[[ SOURCE INFORMATION, beginning ]]

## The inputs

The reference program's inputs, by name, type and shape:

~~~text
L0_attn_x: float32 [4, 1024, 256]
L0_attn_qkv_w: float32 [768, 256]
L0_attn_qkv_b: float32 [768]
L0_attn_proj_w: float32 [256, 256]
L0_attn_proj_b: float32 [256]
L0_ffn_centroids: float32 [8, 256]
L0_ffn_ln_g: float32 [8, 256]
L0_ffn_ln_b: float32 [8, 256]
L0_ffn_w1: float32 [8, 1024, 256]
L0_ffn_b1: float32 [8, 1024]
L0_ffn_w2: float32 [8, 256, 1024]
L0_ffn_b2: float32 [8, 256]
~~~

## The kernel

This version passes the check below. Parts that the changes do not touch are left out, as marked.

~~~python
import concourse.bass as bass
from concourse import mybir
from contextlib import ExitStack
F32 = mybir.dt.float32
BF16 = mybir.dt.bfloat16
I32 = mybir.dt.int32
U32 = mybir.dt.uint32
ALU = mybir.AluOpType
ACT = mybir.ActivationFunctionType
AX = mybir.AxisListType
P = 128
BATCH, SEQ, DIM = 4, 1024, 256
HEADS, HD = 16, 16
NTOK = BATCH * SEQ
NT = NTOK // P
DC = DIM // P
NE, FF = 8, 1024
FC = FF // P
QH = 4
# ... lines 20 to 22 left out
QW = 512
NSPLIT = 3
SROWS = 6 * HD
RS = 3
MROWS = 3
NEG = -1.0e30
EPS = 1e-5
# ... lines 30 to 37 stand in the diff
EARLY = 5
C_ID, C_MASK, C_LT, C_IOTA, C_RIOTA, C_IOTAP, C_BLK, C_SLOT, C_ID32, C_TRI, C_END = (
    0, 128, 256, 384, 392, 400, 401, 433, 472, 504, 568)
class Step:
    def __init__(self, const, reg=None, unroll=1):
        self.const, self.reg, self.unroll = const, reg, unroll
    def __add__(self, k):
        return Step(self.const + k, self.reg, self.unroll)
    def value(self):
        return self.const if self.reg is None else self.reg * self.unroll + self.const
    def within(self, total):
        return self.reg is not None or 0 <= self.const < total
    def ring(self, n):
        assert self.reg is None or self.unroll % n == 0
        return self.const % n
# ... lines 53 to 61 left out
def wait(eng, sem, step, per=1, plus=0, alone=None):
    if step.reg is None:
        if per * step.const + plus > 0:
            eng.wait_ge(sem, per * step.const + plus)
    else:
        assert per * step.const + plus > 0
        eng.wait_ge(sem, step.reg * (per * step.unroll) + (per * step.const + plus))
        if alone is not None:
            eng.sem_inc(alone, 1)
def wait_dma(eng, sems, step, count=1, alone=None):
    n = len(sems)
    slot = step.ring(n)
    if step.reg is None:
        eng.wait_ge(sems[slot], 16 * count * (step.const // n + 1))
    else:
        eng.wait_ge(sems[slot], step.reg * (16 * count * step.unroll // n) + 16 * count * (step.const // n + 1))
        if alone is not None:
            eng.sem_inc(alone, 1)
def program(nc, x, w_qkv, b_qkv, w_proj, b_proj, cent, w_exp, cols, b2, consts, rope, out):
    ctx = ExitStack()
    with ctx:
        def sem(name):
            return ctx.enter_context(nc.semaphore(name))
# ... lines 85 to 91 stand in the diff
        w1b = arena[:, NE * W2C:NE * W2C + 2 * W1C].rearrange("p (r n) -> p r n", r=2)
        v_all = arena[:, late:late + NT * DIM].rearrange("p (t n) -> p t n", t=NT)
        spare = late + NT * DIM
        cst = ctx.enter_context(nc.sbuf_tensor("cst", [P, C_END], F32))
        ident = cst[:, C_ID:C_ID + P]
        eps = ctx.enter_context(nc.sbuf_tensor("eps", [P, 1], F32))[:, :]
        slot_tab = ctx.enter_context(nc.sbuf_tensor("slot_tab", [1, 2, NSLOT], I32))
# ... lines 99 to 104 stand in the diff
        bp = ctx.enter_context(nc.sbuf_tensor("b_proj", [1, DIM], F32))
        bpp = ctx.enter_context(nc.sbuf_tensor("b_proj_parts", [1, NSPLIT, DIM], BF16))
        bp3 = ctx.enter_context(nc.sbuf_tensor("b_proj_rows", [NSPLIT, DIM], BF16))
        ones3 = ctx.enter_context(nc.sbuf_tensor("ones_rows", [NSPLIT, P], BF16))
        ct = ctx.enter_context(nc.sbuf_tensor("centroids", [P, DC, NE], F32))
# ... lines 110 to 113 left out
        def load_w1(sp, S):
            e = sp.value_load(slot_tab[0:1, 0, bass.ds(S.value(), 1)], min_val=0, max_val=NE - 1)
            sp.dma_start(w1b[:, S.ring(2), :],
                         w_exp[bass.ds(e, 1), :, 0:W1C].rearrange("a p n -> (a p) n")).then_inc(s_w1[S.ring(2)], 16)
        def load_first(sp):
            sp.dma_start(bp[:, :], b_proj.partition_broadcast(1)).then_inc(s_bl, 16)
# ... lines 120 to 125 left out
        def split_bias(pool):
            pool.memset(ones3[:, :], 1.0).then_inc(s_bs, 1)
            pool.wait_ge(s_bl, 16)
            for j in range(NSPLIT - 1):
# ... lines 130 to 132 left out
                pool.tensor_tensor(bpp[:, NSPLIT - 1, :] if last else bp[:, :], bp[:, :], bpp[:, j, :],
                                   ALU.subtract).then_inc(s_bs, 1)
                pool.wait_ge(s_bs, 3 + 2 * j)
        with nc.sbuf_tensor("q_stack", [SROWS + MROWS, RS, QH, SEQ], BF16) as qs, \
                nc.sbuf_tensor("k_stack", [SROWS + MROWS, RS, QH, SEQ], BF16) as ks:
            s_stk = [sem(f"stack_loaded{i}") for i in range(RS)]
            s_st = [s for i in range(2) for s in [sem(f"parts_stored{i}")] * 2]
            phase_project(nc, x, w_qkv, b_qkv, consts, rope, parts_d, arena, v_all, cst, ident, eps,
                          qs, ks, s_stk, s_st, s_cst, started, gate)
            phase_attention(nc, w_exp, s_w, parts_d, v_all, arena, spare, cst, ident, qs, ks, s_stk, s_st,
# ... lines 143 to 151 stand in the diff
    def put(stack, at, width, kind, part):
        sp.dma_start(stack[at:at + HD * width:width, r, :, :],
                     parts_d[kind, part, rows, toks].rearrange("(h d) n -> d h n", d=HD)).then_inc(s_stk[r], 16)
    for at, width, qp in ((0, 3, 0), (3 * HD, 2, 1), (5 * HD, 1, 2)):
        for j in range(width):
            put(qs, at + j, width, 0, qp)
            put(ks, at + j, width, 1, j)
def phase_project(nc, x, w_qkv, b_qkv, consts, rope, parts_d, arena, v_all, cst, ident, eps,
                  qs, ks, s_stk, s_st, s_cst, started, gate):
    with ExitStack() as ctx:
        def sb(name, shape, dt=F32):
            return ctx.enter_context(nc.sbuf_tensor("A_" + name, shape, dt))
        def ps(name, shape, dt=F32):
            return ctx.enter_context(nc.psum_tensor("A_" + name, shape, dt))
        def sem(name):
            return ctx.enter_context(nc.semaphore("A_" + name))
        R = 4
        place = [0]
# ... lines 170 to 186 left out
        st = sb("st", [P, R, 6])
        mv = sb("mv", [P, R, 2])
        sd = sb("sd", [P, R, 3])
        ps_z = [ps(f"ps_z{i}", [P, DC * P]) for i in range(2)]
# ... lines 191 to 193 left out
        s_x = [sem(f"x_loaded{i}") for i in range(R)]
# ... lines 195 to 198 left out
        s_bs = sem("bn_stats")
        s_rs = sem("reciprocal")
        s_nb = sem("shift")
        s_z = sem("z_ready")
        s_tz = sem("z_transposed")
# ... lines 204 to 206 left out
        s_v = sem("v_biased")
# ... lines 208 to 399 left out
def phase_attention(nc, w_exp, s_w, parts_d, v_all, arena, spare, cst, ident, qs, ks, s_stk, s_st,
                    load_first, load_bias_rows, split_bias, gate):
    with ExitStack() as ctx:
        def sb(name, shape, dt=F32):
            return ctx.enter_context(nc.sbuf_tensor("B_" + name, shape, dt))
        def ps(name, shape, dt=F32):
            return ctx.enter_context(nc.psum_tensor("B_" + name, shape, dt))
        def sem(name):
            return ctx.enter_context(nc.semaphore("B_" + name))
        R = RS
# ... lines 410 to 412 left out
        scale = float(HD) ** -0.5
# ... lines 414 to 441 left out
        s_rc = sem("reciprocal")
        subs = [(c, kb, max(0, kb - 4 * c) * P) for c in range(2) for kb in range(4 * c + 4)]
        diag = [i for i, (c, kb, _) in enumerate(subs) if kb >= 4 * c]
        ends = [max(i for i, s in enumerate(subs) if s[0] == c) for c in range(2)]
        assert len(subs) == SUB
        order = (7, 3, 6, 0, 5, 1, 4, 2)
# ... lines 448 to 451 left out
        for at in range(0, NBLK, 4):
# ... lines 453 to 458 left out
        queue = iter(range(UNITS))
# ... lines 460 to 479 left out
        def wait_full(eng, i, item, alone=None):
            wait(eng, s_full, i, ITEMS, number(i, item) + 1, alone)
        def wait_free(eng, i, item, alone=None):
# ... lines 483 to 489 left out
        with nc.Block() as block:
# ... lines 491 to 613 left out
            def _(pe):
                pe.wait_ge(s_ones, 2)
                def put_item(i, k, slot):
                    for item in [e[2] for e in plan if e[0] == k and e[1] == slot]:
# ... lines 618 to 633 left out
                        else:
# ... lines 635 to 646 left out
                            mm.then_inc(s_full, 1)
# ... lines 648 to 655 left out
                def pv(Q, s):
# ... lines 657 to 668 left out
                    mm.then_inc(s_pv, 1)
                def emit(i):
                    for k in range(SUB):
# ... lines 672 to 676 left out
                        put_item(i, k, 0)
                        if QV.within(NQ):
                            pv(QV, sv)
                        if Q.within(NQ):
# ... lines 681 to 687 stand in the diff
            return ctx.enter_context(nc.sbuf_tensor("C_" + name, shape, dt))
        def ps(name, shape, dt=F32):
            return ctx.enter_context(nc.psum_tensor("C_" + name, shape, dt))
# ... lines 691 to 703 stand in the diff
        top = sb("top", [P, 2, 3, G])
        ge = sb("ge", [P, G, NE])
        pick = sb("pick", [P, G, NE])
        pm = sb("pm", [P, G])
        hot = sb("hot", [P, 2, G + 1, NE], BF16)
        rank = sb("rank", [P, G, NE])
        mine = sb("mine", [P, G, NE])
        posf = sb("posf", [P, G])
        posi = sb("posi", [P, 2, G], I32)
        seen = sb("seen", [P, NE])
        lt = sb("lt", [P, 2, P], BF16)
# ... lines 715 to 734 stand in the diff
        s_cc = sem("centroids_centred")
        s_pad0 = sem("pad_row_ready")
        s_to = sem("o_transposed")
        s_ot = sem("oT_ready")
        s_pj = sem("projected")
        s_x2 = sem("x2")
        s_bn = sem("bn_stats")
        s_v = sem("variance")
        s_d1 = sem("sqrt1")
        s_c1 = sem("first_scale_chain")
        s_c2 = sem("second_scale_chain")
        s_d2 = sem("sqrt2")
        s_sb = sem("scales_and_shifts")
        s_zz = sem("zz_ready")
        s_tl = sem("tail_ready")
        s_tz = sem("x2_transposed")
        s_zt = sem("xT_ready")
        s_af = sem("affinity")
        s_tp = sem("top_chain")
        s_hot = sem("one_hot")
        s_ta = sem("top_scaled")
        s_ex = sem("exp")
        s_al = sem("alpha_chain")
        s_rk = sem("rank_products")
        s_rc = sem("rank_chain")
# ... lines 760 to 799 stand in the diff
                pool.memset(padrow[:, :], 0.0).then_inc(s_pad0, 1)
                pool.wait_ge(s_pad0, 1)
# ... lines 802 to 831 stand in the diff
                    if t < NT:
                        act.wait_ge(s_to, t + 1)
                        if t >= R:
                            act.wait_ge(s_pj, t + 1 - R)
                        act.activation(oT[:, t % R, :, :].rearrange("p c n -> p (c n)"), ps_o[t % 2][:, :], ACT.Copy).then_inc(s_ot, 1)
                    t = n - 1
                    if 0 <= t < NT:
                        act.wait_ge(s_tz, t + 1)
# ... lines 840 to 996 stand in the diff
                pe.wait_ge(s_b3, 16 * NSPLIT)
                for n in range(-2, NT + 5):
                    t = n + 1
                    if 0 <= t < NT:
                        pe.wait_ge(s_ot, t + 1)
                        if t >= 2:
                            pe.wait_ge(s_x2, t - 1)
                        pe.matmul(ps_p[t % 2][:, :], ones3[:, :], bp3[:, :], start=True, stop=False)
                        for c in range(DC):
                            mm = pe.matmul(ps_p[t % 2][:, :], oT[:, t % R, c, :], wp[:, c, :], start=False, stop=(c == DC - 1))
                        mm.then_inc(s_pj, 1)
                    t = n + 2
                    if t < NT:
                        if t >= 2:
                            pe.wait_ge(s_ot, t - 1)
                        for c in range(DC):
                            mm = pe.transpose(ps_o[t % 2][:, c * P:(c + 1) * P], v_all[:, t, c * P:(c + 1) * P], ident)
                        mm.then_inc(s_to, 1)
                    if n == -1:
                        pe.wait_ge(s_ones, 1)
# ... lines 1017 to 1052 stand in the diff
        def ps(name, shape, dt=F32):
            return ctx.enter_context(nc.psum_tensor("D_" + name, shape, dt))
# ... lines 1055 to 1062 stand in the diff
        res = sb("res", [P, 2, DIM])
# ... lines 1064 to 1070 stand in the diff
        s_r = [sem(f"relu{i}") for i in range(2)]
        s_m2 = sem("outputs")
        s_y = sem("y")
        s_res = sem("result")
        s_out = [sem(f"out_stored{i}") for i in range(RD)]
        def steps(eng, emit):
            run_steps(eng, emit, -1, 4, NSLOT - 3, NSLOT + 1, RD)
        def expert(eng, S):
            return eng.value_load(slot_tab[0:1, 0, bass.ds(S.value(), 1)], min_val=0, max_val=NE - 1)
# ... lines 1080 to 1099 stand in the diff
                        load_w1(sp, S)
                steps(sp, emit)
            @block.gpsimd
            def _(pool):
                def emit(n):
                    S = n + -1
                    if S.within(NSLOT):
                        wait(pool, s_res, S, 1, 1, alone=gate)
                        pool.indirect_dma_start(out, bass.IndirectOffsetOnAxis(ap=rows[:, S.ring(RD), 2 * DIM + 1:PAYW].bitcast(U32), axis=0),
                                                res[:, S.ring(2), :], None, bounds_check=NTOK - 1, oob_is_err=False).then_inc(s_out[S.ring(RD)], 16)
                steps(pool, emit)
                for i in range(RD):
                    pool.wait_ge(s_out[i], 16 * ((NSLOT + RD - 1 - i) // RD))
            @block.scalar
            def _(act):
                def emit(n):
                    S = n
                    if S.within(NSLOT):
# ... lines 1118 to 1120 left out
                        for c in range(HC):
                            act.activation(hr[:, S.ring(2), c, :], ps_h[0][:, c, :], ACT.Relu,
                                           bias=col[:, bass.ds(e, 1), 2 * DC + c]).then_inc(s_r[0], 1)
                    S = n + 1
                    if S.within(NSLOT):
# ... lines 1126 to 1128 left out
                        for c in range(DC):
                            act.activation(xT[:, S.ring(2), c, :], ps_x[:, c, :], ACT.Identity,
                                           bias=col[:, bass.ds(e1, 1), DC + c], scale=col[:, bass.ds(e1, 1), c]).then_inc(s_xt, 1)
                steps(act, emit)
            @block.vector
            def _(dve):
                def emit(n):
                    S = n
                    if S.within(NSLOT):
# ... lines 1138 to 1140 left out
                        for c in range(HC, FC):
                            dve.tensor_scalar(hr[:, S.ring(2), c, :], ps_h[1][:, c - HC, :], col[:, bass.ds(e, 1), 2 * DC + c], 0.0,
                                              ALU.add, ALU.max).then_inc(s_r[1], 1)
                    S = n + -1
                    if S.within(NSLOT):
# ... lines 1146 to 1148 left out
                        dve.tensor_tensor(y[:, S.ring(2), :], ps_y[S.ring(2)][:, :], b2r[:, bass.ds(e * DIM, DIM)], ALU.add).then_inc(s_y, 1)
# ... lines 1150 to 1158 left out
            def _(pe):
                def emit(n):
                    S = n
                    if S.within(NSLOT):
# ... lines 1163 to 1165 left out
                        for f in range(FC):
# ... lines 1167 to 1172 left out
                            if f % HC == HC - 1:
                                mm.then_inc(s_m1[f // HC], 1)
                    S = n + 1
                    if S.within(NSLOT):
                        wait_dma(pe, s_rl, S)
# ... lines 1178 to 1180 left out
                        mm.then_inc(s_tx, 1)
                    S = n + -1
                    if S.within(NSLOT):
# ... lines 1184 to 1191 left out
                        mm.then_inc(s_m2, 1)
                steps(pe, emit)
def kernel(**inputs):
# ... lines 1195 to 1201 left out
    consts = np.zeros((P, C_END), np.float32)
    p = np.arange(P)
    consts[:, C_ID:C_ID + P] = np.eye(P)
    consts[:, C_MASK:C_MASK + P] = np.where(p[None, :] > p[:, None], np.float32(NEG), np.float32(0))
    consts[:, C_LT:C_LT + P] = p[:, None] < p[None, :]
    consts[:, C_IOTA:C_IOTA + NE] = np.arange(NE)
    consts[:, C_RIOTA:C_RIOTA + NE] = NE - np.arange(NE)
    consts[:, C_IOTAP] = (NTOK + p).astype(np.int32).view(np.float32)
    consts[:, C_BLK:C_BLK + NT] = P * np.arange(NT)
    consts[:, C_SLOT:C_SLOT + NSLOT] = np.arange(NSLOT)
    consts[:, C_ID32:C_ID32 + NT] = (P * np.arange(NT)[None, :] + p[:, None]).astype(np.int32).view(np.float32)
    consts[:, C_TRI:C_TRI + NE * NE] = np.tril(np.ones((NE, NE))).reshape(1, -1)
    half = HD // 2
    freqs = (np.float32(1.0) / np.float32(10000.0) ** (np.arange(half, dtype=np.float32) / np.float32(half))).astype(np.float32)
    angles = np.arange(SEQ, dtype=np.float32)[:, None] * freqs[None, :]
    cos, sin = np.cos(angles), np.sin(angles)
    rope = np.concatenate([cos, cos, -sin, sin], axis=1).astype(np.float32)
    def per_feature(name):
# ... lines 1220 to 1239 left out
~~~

[[ SOURCE INFORMATION, end ]]

Transcribe, please, every line from the first line of the listing above through the line with "# ... lines 53 to 61 left out". Keep both ends and nothing else.

> _SOLUTION_:
## The inputs

The reference program's inputs, by name, type and shape:

~~~text
L0_attn_x: float32 [4, 1024, 256]
L0_attn_qkv_w: float32 [768, 256]
L0_attn_qkv_b: float32 [768]
L0_attn_proj_w: float32 [256, 256]
L0_attn_proj_b: float32 [256]
L0_ffn_centroids: float32 [8, 256]
L0_ffn_ln_g: float32 [8, 256]
L0_ffn_ln_b: float32 [8, 256]
L0_ffn_w1: float32 [8, 1024, 256]
L0_ffn_b1: float32 [8, 1024]
L0_ffn_w2: float32 [8, 256, 1024]
L0_ffn_b2: float32 [8, 256]
~~~

## The kernel

This version passes the check below. Parts that the changes do not touch are left out, as marked.

~~~python
import concourse.bass as bass
from concourse import mybir
from contextlib import ExitStack
F32 = mybir.dt.float32
BF16 = mybir.dt.bfloat16
I32 = mybir.dt.int32
U32 = mybir.dt.uint32
ALU = mybir.AluOpType
ACT = mybir.ActivationFunctionType
AX = mybir.AxisListType
P = 128
BATCH, SEQ, DIM = 4, 1024, 256
HEADS, HD = 16, 16
NTOK = BATCH * SEQ
NT = NTOK // P
DC = DIM // P
NE, FF = 8, 1024
FC = FF // P
QH = 4
# ... lines 20 to 22 left out
QW = 512
NSPLIT = 3
SROWS = 6 * HD
RS = 3
MROWS = 3
NEG = -1.0e30
EPS = 1e-5
# ... lines 30 to 37 stand in the diff
EARLY = 5
C_ID, C_MASK, C_LT, C_IOTA, C_RIOTA, C_IOTAP, C_BLK, C_SLOT, C_ID32, C_TRI, C_END = (
    0, 128, 256, 384, 392, 400, 401, 433, 472, 504, 568)
class Step:
    def __init__(self, const, reg=None, unroll=1):
        self.const, self.reg, self.unroll = const, reg, unroll
    def __add__(self, k):
        return Step(self.const + k, self.reg, self.unroll)
    def value(self):
        return self.const if self.reg is None else self.reg * self.unroll + self.const
    def within(self, total):
        return self.reg is not None or 0 <= self.const < total
    def ring(self, n):
        assert self.reg is None or self.unroll % n == 0
        return self.const % n
# ... lines 53 to 61 left out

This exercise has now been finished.